Caro d’Addesio. Innanzitutto un ringrazimento per essersi interessato alla cosa. I grandi corifei italiani sull’america latina fanno orecchie da mercante probabilmente per non smentire ciò che hanno favoleggiato riguardo a Morales. Capisco che non si trata di una questione facilmente comprensibile, ancor più diciamo nel contesto medio del lettore italiano. Detto questo, almeno in Bolivia, non è questione da poco. L’indigeno potrà essere anche agricoltore, ma resta un indigeno. Guardi che la definizione gode anche di un riconoscimento formale e specifico da parte delle nazioni unite. IL recupero, e il riconoscimento di questo termine è costato anni di marcie e lotte a questi popoli amazzonici e del Chaco. Andrebbero quindi definiti come tali, come loro stessi si definiscono, e non con un termine in questo contesto ambiguo, come “campesinos”, con il quale si riconoscono i cocaleros-colonizzatori, normalmente quechua e aymara, di Evo Morales che, guardacaso, stanno organizando una contromarcia. Il discorso sarebbe lungo. Se non le dispiace la rimando ad un sito dove ho cercato nei commenti di spiegare un po’ più a fondo la questione: http://www.ilcambiamento.it/foreste/bolivia_costruzione_strada_riserva_india_tipnis.html. Infine due dettagli: “714 specie di fauna e 400 di flora”…solo di uccelli sono circa 800 specie e 400 specie floristiche si trovano normalmente in un ettaro di questa che è forse la foresta più piovosa dell’amazzonia. Poi …non navajo ma navaja, pedro navaja.
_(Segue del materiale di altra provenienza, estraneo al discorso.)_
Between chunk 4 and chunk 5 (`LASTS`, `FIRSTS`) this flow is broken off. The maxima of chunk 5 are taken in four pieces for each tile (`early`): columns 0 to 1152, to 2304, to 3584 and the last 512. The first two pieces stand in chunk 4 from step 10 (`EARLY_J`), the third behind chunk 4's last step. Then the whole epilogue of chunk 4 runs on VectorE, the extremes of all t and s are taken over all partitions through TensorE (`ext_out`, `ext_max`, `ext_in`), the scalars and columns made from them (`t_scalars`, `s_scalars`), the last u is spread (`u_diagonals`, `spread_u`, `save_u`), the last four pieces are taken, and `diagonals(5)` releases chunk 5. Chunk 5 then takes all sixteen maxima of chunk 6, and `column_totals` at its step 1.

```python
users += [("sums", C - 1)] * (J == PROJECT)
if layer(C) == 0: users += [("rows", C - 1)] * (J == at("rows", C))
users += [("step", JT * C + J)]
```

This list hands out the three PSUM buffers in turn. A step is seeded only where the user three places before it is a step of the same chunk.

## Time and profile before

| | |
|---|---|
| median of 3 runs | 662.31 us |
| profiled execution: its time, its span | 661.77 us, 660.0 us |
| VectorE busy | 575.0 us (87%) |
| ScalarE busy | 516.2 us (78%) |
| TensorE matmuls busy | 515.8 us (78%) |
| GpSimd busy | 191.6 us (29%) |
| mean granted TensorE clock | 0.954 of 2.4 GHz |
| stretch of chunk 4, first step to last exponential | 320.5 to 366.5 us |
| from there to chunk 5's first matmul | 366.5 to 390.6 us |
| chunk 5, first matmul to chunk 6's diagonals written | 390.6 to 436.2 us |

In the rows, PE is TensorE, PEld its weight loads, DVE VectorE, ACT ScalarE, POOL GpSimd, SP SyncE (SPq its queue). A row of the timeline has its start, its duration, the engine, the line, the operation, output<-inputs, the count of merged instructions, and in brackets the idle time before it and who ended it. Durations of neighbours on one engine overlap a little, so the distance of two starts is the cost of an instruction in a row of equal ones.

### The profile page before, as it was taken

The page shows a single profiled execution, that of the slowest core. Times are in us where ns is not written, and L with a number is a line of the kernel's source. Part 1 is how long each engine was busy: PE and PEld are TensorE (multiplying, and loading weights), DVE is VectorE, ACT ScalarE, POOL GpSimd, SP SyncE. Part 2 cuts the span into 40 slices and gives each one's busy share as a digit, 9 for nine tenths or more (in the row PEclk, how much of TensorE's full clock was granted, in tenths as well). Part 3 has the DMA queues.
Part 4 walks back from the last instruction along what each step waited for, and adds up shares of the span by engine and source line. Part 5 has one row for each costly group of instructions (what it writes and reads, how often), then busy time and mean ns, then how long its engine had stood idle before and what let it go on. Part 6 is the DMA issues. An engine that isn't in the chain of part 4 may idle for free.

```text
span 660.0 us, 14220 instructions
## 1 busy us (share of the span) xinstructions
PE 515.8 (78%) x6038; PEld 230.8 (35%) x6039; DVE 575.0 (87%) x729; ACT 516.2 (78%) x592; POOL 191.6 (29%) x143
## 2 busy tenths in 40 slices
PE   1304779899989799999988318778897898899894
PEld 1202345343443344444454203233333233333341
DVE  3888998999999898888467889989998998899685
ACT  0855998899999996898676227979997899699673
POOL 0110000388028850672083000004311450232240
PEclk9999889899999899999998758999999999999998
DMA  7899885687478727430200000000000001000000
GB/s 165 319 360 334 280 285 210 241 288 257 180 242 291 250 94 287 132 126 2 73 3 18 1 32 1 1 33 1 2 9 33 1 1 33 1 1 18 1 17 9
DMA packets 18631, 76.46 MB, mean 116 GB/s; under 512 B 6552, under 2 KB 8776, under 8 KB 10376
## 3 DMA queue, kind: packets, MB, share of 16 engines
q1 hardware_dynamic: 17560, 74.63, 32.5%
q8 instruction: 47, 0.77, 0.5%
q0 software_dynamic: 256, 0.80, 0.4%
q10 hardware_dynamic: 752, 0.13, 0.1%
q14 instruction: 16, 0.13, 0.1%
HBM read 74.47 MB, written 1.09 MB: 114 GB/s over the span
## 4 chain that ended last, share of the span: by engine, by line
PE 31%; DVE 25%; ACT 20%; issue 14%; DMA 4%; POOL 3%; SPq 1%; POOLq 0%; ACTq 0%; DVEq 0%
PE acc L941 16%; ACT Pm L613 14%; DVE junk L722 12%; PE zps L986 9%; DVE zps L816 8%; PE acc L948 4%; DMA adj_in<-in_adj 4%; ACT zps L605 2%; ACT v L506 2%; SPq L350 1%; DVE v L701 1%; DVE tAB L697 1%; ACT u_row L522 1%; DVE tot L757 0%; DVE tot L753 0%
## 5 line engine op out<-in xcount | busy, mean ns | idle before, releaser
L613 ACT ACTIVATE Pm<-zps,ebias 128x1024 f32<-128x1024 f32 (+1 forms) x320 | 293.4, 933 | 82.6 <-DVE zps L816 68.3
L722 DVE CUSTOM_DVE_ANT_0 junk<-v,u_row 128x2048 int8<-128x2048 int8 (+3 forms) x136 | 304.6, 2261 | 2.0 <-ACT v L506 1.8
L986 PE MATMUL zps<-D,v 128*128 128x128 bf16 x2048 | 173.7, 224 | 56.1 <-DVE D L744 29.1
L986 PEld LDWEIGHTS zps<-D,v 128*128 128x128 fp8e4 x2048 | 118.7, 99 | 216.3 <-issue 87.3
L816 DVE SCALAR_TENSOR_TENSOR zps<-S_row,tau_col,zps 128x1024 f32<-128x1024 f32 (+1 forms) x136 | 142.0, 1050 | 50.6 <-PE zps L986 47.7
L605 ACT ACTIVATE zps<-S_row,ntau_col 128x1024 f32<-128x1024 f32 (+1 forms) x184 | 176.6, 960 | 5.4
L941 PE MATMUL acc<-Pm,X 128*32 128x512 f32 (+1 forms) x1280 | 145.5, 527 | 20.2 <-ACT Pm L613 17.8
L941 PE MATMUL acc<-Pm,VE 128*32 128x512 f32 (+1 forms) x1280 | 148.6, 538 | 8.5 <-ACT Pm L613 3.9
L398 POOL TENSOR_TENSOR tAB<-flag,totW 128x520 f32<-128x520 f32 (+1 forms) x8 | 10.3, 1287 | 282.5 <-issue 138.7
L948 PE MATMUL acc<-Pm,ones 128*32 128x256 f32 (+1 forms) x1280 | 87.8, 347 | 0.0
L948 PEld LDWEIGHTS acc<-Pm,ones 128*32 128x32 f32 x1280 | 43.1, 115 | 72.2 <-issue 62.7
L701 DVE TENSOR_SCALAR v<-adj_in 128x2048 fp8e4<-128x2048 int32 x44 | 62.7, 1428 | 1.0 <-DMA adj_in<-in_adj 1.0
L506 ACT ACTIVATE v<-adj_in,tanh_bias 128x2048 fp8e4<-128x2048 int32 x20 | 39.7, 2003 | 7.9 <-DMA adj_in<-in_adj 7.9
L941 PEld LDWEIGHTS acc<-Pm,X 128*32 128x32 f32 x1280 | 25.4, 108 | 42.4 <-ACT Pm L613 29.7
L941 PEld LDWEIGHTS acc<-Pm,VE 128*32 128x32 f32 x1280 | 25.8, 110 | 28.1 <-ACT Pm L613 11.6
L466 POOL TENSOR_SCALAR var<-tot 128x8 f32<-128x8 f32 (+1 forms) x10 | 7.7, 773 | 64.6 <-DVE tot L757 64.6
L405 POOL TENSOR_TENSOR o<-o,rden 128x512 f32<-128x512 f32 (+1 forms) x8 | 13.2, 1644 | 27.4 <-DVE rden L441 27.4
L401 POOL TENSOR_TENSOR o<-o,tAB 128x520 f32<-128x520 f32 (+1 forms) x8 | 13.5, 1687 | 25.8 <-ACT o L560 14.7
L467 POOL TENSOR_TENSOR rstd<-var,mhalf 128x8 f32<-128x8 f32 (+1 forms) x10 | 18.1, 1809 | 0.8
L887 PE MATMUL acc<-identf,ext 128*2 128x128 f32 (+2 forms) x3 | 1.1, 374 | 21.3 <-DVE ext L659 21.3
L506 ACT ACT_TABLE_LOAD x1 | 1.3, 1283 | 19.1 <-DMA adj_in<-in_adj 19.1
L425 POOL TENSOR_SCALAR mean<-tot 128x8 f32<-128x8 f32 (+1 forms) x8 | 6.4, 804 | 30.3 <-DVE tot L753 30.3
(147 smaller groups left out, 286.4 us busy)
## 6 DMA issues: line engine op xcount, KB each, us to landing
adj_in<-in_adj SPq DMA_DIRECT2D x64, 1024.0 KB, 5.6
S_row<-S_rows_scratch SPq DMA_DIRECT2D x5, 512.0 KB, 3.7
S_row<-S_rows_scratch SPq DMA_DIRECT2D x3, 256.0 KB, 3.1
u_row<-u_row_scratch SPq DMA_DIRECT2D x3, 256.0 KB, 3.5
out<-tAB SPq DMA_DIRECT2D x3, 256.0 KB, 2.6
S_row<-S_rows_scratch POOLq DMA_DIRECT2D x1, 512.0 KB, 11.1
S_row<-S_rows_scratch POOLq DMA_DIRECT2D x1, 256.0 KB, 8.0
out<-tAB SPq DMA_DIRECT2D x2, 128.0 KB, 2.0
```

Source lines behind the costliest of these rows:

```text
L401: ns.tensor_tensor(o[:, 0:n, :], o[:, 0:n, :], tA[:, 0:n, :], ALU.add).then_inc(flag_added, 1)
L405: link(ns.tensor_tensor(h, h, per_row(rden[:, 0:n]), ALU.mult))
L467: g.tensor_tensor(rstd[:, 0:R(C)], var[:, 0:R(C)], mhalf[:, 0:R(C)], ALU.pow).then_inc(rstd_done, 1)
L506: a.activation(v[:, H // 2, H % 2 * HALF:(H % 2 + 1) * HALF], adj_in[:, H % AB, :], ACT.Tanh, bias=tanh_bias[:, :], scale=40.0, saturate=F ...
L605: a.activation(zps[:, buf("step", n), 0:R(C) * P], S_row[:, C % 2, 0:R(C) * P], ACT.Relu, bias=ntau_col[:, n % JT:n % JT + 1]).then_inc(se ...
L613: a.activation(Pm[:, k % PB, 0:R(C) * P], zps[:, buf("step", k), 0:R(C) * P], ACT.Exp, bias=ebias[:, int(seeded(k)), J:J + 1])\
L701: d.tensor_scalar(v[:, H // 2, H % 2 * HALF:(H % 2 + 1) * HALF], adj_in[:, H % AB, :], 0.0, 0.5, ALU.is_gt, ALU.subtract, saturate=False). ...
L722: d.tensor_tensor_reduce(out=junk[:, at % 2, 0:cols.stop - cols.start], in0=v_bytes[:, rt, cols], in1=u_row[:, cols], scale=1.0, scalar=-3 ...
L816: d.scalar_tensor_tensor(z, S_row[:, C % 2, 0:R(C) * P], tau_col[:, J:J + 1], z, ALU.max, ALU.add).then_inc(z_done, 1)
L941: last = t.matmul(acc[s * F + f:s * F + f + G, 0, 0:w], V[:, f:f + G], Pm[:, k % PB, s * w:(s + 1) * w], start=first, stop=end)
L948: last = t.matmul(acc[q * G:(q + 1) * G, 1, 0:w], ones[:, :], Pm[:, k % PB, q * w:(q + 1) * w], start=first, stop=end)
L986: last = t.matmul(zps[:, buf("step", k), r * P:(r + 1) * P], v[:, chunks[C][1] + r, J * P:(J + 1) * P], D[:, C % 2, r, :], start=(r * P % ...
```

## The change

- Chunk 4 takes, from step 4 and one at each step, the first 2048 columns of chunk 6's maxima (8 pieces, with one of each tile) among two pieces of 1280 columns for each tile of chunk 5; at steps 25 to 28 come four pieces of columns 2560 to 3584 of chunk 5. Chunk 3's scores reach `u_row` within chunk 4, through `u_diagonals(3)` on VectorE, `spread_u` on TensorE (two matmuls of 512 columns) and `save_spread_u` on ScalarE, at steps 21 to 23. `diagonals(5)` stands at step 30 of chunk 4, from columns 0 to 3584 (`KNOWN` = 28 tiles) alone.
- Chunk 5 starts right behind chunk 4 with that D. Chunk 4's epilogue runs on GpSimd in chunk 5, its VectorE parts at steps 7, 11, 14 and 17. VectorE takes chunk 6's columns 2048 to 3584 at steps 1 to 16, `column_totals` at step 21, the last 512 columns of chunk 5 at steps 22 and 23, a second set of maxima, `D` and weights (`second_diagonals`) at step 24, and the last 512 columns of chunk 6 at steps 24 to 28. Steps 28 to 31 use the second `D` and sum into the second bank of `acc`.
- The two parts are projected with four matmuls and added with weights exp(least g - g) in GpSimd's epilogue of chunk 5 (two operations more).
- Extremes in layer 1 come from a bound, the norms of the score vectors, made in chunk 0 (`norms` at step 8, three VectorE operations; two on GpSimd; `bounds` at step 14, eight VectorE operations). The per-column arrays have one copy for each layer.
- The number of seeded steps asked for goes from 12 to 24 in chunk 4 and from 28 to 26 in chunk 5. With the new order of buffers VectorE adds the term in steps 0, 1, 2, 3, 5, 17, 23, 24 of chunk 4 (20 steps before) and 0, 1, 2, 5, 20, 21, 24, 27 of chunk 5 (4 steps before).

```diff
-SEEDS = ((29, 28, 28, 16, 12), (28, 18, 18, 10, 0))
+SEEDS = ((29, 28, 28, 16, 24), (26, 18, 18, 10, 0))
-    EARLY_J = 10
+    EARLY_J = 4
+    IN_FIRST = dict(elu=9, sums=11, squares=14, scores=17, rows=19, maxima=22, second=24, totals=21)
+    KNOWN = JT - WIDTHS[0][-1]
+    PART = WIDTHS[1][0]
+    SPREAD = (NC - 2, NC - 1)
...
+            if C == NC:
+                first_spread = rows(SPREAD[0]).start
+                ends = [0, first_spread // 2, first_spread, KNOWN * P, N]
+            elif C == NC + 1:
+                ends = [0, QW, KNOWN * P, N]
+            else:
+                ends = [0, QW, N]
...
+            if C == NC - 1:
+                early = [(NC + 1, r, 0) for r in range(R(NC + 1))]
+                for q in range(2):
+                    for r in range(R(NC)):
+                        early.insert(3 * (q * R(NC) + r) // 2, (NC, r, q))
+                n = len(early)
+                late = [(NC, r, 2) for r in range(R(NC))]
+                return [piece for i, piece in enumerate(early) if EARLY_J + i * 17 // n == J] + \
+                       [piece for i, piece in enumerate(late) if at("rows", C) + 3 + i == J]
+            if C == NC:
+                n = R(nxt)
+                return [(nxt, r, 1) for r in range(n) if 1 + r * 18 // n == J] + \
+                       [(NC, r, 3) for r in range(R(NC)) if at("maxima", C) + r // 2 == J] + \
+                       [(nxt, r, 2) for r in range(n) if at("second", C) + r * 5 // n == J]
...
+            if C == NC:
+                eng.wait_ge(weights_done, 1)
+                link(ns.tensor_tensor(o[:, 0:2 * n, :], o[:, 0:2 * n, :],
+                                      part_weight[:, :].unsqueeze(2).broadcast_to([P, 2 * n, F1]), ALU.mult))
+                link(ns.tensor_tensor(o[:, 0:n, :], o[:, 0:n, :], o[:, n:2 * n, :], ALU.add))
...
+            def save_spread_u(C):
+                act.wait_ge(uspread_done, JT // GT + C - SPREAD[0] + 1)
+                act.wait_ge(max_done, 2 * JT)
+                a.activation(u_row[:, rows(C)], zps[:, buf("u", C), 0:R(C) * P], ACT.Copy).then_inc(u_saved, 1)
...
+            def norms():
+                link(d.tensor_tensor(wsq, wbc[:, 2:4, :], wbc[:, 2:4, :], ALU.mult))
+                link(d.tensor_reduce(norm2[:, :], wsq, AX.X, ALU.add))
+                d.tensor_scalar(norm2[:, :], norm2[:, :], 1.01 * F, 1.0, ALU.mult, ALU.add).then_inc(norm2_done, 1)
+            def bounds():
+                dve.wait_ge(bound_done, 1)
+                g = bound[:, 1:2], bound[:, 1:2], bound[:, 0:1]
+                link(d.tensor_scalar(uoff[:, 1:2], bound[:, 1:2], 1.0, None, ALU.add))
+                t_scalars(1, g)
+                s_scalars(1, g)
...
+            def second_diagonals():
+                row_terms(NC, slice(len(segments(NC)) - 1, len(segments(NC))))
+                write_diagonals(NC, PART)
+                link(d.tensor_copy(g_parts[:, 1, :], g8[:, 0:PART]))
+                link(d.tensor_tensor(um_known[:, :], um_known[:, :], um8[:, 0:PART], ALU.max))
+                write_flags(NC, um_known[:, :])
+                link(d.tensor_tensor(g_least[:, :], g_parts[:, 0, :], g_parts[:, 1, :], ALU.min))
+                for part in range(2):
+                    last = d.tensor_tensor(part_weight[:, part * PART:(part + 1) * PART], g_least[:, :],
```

Mi scuso per il nome ed anzi sono io a dirle grazie per la lettura caro Navaja. E' vero la questione è molto complessa ed ha fatto bene ad inserire un link chiarificatore. Penso che il senso dell'articolo fosse che diverse etnie, peraltro minoritarie stanno subendo una decisione che va molto bene alla lobby petrolifera di Santa Cruz, a quella dei cocaleros vicini ad Evo ed a quelle delle imprese brasiliane e cinesi. Non sono così convinto che tutti i campesinos-coloni aymara siano con Morales. Anzi il fatto che il gradimento di Morales sia intorno al 40% la dice lunga su come molto del consenso che lo aveva portato alla vittoria si sia perso per strada anche fra i suoi sostenitori. Quanto allo sforzo di raccontare l'America Latina nel modo più sincero possibile, spero di riuscirci. Io non parteggio. L'America Latina mi emoziona per la voglia di riscatto che i suoi popoli riescono sempre a trovare. Morales ha rappresentato questo per la Bolivia, ma oggi l'occasione o peggio ancora la paura di rappresaglie o isolamenti economici ha ridotto notevolmente la sua spinta innovatrice e dopo la Costituzione si è visto. E' la voglia di voler accontentare tutti per scontentare tutti, un vizio che noi italiani conosciamo molto bene. P.S. mi aggiorni il link in modo corretto, Pedro, perchè non si legge ed è un peccato.
Caro d’Addesio. Ho mandato un commento con l'aggiornamento della situazione nel sito citato sopra.